Volgens verweerders is de voormalige bedrijfswoning geen stankgevoelig object, nu deze woning en de veehouderij zich binnen hetzelfde bouwblok bevinden. Verweerders zijn voorts van mening dat, ondanks het feit dat er sprake is van een aanmerkelijke uitbreiding van de inrichting, met 53 mestvarkeneenheden, met deze woning geen rekening hoeft te worden gehouden. Zij stellen dat appellanten immers reeds bij de splitsing van de inrichting ervan op de hoogte waren dat de bij de splitsing 'vrijkomende' en aan de vergunninghouder toekomende rechten zouden worden benut. Verweerders zijn voorts van mening dat appellanten, gelet op de autonome en algemeen bekende ontwikkelingen in de agrarische wereld, hadden kunnen weten dat de ammoniakemissierechten middels zogenaamde Groen Label-stallen kunnen worden benut. De uitbreiding van de inrichting was derhalve voor appellanten voorzienbaar, zodat hun woning wat stank aangaat buiten beschouwing kan blijven.

Afdeling:
Verweerders hebben het onderdeel over functieverandering uit paragraaf 2.2, onderdeel 6, derde alinea van de Richtlijn 1996 gehanteerd. Dit is niet in strijd met het recht te achten.

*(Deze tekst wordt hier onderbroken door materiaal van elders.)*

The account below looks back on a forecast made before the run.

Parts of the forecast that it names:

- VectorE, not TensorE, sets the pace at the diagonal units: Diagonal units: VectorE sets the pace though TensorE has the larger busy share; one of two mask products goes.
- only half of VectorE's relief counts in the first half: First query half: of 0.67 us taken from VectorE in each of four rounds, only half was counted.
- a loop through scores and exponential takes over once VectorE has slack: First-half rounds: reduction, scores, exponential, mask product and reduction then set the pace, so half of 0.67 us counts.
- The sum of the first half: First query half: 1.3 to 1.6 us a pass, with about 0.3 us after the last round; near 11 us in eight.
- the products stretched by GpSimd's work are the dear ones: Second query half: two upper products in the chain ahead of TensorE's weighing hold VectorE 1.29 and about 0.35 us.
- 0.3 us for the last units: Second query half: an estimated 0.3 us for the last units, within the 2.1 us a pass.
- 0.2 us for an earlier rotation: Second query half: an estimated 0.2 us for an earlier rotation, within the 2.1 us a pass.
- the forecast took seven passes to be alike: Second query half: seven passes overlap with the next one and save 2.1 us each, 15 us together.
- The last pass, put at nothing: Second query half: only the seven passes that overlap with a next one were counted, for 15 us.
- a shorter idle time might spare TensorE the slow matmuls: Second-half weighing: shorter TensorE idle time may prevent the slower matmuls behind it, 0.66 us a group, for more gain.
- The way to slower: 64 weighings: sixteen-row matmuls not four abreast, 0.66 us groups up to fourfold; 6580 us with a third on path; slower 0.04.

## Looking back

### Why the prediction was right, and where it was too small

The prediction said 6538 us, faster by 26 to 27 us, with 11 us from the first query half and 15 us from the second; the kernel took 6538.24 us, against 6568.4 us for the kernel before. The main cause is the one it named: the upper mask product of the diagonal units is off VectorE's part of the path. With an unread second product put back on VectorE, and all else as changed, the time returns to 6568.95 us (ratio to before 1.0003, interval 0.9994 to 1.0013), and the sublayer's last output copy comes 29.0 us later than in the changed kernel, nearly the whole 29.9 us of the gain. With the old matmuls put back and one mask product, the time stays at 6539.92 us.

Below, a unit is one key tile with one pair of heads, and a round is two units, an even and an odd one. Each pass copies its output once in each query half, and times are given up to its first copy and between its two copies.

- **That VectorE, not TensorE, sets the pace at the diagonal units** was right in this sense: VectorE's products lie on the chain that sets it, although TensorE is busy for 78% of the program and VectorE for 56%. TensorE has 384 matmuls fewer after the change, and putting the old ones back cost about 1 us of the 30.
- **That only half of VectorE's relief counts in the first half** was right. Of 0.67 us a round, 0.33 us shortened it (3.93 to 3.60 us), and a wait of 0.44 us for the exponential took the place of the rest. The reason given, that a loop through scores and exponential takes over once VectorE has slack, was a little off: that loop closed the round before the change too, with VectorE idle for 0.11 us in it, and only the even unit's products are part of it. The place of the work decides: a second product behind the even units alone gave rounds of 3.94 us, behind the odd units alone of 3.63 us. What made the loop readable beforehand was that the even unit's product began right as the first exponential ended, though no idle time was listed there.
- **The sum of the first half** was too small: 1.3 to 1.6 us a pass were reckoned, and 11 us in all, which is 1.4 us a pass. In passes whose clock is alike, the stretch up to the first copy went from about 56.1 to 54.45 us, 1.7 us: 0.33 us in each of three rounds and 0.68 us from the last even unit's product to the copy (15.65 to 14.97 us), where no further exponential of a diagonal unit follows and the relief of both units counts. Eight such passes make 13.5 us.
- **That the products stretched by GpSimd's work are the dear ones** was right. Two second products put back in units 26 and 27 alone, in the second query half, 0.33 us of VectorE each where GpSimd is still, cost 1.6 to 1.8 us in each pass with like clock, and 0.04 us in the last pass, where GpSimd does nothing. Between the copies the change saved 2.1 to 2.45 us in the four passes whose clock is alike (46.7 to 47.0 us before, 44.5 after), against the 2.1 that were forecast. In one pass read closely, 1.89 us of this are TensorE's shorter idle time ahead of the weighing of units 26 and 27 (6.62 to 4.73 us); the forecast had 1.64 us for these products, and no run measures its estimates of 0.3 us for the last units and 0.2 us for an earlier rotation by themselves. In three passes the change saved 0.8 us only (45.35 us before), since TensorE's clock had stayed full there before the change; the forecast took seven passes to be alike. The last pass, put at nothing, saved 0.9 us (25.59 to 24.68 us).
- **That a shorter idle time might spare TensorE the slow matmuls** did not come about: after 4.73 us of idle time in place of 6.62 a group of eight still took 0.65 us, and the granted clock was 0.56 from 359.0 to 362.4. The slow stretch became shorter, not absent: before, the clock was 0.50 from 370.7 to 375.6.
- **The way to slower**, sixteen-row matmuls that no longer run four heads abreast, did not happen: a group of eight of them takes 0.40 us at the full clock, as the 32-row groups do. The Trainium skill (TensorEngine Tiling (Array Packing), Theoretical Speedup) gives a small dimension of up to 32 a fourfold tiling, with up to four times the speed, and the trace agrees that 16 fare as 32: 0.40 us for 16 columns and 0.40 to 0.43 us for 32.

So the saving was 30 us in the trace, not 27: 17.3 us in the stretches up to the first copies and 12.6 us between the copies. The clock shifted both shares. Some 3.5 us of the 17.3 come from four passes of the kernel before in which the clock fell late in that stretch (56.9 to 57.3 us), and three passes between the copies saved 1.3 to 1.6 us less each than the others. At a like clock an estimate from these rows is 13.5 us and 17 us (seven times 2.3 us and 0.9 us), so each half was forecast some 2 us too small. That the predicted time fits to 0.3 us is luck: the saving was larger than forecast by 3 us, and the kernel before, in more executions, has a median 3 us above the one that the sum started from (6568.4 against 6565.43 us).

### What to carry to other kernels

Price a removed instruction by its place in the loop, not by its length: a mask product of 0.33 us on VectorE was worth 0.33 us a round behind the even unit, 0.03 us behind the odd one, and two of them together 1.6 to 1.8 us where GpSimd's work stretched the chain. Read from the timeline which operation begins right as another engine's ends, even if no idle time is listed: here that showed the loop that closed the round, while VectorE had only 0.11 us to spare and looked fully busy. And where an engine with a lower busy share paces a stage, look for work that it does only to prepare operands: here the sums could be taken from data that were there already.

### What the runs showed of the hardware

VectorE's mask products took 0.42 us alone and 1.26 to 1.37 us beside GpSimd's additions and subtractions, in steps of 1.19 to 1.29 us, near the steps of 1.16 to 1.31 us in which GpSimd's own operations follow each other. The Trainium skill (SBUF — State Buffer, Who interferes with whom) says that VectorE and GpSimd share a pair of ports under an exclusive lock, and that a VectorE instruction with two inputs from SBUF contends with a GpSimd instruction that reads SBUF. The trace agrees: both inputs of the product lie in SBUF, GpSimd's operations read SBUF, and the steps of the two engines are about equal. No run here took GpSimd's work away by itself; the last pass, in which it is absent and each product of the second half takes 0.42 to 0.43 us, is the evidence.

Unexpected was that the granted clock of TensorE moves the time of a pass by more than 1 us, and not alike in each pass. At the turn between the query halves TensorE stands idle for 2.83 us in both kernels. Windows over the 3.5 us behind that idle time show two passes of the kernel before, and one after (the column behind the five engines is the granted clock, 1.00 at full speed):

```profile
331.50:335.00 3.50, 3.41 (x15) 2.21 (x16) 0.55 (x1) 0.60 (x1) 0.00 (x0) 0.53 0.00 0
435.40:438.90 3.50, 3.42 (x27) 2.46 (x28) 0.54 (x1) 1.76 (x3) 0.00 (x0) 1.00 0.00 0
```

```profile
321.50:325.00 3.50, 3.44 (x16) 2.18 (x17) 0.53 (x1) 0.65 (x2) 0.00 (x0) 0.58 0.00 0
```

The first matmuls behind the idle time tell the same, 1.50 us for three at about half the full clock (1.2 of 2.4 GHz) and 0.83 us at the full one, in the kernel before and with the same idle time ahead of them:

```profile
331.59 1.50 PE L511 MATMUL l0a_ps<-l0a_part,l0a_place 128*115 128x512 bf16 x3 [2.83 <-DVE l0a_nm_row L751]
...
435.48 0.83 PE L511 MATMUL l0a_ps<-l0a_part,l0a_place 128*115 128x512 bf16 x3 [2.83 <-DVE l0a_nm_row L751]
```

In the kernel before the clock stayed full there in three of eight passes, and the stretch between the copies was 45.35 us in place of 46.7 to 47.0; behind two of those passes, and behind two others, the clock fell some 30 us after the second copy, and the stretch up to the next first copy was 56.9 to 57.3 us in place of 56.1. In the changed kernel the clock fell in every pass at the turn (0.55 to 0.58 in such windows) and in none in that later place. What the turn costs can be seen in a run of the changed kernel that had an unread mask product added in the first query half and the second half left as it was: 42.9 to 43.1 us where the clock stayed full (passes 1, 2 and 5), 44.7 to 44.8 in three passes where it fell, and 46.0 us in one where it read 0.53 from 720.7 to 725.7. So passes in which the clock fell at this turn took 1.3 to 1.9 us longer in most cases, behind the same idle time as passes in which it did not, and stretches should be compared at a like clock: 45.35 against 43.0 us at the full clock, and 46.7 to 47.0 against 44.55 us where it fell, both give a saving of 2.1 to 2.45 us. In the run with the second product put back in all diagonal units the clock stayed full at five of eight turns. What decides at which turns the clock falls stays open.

Uitgangspunt hierbij is dat wanneer een woning en een veehouderij zich binnen hetzelfde bouwblok bevinden, de woning voor de veehouderij geen gevoelig object is. De Richtlijn 1996 geeft vervolgens aan dat wanneer de veehouder een aanmerkelijke uitbreiding van zijn bedrijf aanvraagt, beoordeeld moet worden of de gebruiker van de desbetreffende woning deze uitbreiding indertijd in redelijkheid had kunnen voorzien. Het standpunt van verweerders dat in onderhavig geval sprake is van een aanmerkelijke uitbreiding in de zin van de Richtlijn 1996, nu het aantal mestvarkeneenheden toeneemt van ongeveer 80 naar 133, houdt de Afdeling voor juist. Niet duidelijk is waar verweerders hun stelling op baseren dat appellanten bij de splitsing op de hoogte waren van alle ammoniakemissierechten. Uit de stukken kan in ieder geval niet worden afgeleid dat indertijd voor appellanten was te voorzien dat de bij de splitsing 'vrijkomende' rechten, behorende bij het deel van de voormalige inrichting waar nu deze voormalige bedrijfswoning is gesitueerd en in eigendom blijvend bij de erven van de toenmalige eigenaar,  door de vergunninghouder ten behoeve van de onderhavige inrichting zouden worden benut. Immers, de vergunninghouder had op dat moment niet de beschikking over die rechten en niet is gebleken dat appellanten wisten of hadden kunnen weten dat de erven van de toenmalige eigenaar die rechten aan vergunninghouder zouden doen toekomen. Evenmin valt die voorzienbaarheid te herleiden uit de door verweerders aangehaalde autonome en algemeen bekende ontwikkelingen in de agrarische wereld.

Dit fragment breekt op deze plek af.